Ejemplo busquemos OLE, URA9, MP65 y URA1 en la columna "Preferred_name"
Por un lado, OrthoFinder nos permitió estimar los ortólogos entre 10 genomas de
levaduras. eggNOG nos permitió hacer la anotación funcional o conocer qué función
cumplen los genes presentes en estos genomas.
# los números usados debajo -con este formato '(#1)'- están asociados en el script de R.
Teniendo en cuenta el análisis global de ortología nos podemos fijar en algunos resultados
que ayudan a describir 'el éxito' de recuperar distintos ortólogos.
¿Qué especies comparten más ortólogos? Para esto vemos la tabla en R o excel donde se
compara cada especie y sus ortólogos compartidos. ¿A qué se debe este patrón? (#4)
Tenemos acceso a la estadística de ortólogos por cada genoma. Grafiquemos los siguientes
resultados. (#5)
Con esta información “extra” podemos hacernos otras preguntas...como por ejemplo buscar
entre todos los genes anotados cierta gen o función de interés en estas levaduras que
sabemos que tienen todo un 'arsenal' de genes asociados a la fermentación.
Recordando el resumen del artículo, hay genes señalados como relevantes en estas
levaduras. Nos concentramos en un gen en particular…
¿Cuántos genes 'ARO' hay en los Ortólogos? (#9)
¿Cuántos genes 'ARO' se encuentran duplicados? (#10)
Si agrego detalle de qué genes se duplicaron en qué especies tengo otra dimensión de la
historia del grupo, podemos hacer otras preguntas. De esta forma podemos entender si la
diversidad de genes responde a duplicaciones en el ancestro de estos grupos de levaduras
o duplicaciones dentro de cada especie.
¿Cuántas duplicaciones hay en todo el género Hanseniaspora? Para esto buscamos antes
qué nodo es el ancestro común más cercano de este grupo (recordar paso #1). (#11)
Podemos buscar qué función que cumplen estos genes duplicados (podemos dividir la tarea
en distintas máquinas)
Finalmente, ahora podemos visualizar las duplicaciones de algunos genes para poner en
contexto cuáles son ortólogos y parálogos.

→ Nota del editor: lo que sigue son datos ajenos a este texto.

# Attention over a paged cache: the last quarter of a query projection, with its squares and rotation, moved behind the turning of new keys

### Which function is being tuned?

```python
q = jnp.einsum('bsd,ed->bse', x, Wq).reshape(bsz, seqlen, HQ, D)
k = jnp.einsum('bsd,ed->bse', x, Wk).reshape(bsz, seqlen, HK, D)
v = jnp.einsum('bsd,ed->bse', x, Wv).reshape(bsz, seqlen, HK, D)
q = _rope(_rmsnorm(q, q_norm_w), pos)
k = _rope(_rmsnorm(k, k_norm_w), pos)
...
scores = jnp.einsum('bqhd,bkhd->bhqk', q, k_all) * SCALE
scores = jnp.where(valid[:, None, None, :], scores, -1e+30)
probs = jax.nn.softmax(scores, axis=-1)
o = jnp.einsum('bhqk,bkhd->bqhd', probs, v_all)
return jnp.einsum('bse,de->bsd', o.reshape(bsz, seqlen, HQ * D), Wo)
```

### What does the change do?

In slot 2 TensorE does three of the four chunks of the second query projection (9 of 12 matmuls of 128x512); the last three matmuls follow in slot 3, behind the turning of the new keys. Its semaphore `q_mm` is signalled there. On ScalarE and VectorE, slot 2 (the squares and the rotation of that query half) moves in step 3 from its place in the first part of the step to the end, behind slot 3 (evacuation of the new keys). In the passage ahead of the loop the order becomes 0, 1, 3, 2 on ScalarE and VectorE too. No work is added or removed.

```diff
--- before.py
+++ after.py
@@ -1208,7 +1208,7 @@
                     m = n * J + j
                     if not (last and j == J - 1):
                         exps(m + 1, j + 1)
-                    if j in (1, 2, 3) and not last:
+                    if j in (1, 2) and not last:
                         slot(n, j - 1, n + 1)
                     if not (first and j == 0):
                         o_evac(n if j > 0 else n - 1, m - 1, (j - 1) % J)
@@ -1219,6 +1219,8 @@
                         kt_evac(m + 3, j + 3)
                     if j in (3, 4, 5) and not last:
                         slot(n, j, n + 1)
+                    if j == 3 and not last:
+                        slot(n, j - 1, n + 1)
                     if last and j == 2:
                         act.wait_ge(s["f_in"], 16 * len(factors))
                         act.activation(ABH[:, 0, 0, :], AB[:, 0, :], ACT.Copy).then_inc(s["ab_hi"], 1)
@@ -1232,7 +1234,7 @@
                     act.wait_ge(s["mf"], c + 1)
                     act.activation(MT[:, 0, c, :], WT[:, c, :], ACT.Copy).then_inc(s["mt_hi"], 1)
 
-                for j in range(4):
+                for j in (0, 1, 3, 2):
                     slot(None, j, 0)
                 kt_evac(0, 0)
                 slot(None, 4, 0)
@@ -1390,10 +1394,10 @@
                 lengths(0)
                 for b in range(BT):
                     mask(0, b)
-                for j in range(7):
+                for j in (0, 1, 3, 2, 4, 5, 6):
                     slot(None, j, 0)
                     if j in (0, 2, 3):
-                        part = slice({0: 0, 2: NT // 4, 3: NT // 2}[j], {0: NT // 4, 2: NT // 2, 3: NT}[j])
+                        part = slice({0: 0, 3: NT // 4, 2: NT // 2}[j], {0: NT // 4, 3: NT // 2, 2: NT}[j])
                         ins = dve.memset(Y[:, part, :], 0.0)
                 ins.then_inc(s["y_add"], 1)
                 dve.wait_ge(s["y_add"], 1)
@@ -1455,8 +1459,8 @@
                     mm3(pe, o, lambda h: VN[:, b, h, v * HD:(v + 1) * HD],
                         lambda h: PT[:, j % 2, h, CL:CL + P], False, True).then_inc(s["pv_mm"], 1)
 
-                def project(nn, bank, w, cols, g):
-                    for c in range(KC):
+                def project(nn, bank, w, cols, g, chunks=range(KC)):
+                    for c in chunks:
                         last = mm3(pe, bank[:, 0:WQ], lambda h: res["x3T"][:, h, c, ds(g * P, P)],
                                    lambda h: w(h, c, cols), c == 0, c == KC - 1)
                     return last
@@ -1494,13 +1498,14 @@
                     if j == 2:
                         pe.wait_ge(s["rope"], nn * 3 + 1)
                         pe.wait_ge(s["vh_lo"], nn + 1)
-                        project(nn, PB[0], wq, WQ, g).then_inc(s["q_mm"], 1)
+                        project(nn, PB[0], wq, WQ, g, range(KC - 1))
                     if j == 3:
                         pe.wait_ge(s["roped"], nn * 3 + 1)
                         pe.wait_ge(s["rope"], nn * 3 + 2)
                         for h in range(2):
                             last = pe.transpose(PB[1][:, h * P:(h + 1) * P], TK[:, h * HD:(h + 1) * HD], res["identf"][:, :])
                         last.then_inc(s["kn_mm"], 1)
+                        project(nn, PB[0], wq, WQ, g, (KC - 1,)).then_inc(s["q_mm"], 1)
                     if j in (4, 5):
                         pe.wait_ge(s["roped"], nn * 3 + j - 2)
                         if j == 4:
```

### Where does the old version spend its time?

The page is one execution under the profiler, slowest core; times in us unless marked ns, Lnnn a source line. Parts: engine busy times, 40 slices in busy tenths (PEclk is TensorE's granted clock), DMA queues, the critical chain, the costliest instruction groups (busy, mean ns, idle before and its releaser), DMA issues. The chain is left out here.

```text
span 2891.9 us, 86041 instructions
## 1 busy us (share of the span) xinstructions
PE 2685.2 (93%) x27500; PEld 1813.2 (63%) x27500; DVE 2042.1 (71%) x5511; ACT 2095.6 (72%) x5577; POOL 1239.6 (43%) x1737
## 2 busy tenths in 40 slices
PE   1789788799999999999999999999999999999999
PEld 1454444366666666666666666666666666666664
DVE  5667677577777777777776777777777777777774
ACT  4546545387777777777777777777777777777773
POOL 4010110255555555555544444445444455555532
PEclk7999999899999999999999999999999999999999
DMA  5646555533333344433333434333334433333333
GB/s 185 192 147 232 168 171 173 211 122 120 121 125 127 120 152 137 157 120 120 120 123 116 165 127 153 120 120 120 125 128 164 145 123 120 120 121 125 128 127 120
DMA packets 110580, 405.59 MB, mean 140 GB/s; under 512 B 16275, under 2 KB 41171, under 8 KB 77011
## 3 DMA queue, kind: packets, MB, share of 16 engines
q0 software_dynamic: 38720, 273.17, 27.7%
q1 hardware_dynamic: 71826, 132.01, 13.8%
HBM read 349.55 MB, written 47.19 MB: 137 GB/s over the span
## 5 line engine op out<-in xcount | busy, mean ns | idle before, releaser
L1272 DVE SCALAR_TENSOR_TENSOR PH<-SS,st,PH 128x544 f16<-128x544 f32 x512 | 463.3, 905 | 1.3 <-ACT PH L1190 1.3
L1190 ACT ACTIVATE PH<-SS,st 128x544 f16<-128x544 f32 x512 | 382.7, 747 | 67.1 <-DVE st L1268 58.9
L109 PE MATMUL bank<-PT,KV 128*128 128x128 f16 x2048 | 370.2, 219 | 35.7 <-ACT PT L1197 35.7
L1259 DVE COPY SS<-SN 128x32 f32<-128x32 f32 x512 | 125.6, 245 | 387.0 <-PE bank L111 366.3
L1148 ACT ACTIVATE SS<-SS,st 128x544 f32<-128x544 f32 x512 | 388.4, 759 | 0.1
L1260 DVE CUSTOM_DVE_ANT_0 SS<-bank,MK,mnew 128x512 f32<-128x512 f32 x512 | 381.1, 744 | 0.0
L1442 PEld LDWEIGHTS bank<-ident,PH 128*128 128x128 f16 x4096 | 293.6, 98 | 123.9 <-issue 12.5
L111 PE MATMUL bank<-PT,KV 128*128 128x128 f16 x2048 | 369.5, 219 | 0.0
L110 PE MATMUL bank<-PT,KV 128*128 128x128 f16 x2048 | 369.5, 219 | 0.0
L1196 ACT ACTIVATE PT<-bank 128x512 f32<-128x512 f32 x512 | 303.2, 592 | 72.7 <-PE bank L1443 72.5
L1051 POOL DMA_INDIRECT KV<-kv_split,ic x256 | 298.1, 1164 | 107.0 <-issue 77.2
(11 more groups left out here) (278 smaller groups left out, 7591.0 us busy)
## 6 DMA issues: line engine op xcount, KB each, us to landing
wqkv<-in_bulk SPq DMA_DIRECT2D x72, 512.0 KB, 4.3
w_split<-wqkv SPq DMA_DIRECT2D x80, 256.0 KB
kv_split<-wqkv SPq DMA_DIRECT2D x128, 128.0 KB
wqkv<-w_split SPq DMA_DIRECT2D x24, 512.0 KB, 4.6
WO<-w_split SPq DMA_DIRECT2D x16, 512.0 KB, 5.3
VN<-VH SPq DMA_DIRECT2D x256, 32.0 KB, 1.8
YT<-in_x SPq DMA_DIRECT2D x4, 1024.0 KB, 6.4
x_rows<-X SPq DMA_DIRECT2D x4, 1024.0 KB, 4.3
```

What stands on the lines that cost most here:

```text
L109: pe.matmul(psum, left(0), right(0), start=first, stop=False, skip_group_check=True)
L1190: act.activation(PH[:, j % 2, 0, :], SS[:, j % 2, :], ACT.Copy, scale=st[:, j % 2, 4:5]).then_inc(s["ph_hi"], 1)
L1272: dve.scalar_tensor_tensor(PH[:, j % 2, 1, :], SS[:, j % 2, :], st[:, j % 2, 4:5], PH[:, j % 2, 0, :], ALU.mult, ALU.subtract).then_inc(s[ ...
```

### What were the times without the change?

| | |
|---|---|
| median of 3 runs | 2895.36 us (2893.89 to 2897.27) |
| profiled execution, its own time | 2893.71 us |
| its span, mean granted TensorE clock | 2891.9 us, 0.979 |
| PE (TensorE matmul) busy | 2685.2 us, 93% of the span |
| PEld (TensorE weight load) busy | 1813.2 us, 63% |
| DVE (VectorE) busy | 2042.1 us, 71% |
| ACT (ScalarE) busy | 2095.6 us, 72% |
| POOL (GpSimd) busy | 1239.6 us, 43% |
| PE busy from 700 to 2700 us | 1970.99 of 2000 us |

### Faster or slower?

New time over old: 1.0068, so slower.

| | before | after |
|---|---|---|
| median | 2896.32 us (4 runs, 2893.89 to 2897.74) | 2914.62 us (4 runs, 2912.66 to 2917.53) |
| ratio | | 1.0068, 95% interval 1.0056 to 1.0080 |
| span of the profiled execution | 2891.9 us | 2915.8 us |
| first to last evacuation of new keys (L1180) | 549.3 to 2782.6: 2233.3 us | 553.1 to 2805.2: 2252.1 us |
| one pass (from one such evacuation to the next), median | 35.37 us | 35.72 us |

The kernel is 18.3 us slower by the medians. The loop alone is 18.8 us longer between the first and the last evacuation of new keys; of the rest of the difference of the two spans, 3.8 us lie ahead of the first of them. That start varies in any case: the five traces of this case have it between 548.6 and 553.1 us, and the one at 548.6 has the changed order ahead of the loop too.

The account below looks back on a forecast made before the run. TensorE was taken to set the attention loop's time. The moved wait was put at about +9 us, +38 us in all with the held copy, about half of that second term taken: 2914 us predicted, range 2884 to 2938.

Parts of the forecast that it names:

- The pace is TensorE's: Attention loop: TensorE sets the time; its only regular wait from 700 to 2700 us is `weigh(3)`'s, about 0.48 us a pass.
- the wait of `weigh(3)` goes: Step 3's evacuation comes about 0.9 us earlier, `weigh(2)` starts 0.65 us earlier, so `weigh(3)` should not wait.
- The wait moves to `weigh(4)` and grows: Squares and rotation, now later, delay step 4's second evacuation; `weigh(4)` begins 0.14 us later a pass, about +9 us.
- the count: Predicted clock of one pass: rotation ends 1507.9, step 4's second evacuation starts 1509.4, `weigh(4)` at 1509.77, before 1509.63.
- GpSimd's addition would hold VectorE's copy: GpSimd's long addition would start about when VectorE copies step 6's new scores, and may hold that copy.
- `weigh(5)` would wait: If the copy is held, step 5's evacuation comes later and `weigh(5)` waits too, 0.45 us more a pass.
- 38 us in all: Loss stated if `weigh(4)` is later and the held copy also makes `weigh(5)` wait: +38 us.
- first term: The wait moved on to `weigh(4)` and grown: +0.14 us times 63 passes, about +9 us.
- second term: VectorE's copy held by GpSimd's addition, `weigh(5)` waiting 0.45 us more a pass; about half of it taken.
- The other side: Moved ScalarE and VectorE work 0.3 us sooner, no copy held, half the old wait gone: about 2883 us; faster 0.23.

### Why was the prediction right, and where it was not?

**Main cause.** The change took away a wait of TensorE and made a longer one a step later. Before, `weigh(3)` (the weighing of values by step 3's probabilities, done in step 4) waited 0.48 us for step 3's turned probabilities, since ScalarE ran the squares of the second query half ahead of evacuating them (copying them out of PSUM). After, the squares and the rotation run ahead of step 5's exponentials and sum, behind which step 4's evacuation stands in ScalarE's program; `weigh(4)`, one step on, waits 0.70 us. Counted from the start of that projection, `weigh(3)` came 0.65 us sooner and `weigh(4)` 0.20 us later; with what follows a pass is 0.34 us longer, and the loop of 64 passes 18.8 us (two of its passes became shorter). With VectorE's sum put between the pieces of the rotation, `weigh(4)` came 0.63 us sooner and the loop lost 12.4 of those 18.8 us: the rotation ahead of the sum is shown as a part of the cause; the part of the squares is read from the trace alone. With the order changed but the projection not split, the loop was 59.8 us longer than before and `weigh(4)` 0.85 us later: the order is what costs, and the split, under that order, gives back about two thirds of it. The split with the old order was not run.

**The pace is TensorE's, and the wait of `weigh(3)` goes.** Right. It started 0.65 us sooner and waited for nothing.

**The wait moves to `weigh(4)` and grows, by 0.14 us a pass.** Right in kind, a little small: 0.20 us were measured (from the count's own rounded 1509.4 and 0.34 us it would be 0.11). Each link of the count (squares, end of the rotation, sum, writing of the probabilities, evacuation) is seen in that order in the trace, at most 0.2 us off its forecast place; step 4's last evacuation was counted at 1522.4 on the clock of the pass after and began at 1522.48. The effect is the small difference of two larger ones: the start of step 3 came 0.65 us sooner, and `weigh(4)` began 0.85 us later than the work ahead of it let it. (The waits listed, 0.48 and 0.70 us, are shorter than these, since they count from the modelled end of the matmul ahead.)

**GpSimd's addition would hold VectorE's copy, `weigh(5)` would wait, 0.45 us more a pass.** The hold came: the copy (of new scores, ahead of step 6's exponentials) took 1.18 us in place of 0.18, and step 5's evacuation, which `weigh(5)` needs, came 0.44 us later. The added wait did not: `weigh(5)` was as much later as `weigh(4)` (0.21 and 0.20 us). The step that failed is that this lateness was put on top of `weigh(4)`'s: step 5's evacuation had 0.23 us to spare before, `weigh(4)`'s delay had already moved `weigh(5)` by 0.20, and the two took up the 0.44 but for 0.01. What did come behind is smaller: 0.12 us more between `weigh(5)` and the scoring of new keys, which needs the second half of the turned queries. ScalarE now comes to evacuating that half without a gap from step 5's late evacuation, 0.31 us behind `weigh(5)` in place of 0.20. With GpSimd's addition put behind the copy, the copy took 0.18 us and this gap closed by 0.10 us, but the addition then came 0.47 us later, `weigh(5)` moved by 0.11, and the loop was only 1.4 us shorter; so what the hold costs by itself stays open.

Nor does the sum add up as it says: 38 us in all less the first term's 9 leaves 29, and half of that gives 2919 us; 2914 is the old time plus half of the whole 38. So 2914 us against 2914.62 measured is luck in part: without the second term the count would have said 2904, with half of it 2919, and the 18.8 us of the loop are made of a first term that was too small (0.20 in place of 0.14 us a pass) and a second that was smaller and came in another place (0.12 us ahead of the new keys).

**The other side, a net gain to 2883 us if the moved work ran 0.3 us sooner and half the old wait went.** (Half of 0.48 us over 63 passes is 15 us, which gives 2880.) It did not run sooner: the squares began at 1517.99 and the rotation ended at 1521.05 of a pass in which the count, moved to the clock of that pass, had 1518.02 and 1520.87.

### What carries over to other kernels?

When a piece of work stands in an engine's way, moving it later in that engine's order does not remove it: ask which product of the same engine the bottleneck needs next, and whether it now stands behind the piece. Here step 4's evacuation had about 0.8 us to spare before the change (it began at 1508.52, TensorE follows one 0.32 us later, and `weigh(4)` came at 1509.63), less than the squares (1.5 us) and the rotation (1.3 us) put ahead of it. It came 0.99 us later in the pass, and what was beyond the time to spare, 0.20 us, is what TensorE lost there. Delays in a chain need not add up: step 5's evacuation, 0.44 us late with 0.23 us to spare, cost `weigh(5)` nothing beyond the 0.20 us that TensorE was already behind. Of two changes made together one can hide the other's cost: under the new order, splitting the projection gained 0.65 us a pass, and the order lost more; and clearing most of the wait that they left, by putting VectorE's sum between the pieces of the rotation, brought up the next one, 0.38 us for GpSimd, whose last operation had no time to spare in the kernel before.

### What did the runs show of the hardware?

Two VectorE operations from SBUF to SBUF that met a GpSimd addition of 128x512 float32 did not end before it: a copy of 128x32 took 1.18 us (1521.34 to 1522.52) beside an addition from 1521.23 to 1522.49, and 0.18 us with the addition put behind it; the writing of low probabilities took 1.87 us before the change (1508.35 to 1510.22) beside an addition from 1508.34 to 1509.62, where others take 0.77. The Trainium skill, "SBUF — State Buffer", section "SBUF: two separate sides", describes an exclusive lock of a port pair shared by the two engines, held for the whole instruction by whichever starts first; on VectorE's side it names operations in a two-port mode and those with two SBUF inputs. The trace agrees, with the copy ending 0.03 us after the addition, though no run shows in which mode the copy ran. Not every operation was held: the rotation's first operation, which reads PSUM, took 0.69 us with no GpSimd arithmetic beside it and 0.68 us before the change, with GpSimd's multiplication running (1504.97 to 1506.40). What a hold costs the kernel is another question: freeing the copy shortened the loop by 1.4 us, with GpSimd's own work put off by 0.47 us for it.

Visualice las duplicaciones para algunos genes como los ARO, PDC1, descarboxilasas,
GTPasas o aminotransferasas (#16)
¿Qué genomas agregarían para entender aún más la diversidad funcional de estas
levaduras? ¿Qué genes o grupo de genes se podrían explorar con más detalle? Haga el
ejercicio volviendo a la parte '2b' con 'Genomicus + PDC1' como "punto de partida".
Parte 5.
Categorías COG: en la base de datos "Clusters of Orthologous Groups" (COG), cada COG
incluye proteínas que se cree que son ortólogas. El propósito de la base de datos COG es
servir como plataforma para la anotación funcional de genomas recién secuenciados y para
estudios sobre la evolución del genoma. Para facilitar los estudios funcionales, los COG se
clasificaron en 17 categorías funcionales amplias.
Genes de copia única (o ortólogos copia única): marcadores universales presentes sólo
una vez en cada genoma (para un grupo dado, ejemplo vertebrados o fungi).
GTPasas: una superfamilia de proteínas que regulan muchos procesos celulares, como la
señalización celular, el transporte vesicular y la regulación de la forma y motilidad celular.
BIBLIOGRAFÍA
Giorello, Facundo, et al. "Genomic and transcriptomic basis of Hanseniaspora vineae's
impact on flavor diversity and wine quality." Applied and Environmental Microbiology
85.1 (2019): e01959-18.
Steenwyk, Jacob L., et al. "Extensive loss of cell-cycle and DNA repair genes in an ancient
lineage of bipolar budding yeasts." PLoS Biology 17.5 (2019): e3000255.